The problem: From the entries below, work out how many lines contain the string "needing"; answer with the number alone.

-------

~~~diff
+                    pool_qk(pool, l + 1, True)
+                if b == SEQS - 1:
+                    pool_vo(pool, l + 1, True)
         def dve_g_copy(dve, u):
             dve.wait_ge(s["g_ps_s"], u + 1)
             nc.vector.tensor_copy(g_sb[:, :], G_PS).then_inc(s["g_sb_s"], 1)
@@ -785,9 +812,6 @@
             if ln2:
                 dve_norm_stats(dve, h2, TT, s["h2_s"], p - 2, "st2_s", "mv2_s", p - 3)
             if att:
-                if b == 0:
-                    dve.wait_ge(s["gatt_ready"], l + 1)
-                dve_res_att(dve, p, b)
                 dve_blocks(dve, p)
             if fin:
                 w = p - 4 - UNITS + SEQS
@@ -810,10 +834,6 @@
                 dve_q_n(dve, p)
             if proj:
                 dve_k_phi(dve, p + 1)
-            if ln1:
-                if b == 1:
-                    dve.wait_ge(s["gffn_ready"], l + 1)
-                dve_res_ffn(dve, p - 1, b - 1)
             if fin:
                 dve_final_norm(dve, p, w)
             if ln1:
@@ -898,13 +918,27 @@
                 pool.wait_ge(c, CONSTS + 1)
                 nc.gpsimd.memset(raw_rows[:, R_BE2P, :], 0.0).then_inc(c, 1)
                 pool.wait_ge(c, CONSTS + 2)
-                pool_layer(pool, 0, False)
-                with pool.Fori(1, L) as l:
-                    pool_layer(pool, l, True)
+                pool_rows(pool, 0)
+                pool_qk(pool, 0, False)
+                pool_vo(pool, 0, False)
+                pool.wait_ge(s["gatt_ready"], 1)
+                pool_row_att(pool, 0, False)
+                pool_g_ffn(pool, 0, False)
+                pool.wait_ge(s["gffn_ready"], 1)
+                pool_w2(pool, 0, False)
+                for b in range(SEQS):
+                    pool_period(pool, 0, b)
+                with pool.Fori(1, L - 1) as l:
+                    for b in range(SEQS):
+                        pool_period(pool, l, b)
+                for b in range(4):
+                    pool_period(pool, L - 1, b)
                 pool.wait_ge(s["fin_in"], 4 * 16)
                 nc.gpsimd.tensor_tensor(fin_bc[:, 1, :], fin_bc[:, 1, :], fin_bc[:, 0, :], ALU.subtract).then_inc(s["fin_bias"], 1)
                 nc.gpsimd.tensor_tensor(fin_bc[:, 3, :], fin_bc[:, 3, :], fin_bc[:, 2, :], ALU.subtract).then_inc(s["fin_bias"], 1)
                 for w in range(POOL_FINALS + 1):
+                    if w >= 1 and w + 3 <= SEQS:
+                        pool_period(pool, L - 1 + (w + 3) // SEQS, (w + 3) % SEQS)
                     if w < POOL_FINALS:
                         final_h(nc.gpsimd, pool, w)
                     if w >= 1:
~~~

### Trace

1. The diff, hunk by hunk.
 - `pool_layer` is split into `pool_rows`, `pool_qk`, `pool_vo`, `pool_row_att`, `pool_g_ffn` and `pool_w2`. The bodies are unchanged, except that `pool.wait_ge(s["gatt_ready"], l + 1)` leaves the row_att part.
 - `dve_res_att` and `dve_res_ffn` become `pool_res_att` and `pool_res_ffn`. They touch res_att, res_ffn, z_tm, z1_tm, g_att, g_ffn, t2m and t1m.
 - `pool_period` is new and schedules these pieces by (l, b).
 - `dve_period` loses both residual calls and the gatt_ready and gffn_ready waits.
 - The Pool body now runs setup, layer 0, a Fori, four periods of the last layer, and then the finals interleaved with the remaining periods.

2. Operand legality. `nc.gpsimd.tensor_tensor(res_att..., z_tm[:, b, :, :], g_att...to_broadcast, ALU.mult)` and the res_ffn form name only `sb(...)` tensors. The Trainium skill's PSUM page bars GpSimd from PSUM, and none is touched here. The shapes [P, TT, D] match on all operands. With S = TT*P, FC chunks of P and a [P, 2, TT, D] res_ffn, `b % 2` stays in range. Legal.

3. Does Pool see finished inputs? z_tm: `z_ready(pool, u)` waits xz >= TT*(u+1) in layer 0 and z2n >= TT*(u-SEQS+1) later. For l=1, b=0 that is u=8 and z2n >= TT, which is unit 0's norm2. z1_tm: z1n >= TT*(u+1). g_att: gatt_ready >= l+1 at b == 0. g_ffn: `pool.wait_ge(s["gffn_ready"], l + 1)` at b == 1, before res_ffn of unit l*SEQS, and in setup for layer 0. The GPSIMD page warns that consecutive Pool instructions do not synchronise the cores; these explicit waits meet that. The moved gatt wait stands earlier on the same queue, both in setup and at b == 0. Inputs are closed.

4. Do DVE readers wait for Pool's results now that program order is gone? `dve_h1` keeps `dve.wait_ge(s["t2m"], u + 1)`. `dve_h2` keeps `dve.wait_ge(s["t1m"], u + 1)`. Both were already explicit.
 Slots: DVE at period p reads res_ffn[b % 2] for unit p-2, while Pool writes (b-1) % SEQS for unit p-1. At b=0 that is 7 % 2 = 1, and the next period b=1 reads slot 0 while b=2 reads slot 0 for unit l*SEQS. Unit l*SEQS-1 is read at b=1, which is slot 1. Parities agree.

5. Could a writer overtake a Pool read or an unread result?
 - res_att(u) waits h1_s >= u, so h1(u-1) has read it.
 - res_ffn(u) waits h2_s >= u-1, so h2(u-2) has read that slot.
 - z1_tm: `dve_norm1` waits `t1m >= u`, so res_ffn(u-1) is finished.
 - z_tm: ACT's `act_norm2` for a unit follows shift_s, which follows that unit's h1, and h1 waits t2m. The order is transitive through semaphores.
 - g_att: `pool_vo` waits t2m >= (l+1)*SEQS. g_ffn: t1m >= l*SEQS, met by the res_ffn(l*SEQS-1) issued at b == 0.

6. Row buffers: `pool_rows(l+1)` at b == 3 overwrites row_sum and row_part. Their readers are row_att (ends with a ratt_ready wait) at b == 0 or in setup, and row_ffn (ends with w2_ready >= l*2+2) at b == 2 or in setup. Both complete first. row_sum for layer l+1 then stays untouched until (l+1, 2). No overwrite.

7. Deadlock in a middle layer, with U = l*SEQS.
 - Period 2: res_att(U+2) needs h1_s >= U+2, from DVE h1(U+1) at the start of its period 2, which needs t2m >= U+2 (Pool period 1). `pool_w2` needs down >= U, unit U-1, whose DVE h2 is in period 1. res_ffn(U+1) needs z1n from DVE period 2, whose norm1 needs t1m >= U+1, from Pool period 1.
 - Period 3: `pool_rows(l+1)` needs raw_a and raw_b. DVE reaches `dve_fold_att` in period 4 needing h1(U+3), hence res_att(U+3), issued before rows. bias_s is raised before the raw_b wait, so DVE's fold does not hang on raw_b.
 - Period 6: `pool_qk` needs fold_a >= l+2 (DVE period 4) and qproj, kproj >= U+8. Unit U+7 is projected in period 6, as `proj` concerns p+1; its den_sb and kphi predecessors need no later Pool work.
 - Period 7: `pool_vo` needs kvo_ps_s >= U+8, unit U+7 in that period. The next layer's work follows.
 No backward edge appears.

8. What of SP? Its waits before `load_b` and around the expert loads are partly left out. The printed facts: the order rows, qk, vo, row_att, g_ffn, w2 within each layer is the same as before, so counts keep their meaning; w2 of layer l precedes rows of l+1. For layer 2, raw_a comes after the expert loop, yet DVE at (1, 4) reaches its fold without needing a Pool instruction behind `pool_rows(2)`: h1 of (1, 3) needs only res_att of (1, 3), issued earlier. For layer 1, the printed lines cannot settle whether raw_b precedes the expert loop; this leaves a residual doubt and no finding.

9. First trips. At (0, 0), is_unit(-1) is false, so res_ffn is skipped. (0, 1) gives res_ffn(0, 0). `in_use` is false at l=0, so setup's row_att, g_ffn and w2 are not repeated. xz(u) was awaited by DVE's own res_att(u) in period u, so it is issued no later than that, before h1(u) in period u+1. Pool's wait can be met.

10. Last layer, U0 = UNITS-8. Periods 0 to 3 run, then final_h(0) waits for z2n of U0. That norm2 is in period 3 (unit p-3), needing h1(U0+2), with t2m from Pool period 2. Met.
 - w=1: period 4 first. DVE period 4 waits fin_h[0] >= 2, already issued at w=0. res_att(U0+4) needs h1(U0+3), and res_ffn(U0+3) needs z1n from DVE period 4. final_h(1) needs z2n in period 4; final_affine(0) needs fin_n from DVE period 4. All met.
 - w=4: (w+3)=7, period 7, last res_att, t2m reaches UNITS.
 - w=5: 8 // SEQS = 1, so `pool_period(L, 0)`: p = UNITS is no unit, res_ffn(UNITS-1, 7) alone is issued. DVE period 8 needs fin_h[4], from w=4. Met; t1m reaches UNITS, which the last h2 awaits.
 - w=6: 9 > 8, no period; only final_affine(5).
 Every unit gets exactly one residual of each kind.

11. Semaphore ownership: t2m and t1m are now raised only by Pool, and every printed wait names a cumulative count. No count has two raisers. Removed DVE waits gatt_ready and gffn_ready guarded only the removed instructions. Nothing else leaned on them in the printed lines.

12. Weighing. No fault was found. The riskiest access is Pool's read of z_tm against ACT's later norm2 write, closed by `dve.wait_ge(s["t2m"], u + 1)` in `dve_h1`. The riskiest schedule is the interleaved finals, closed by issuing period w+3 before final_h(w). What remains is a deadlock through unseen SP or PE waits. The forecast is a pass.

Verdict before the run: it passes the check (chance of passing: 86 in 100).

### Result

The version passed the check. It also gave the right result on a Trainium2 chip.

-------

Response for this exercise: 3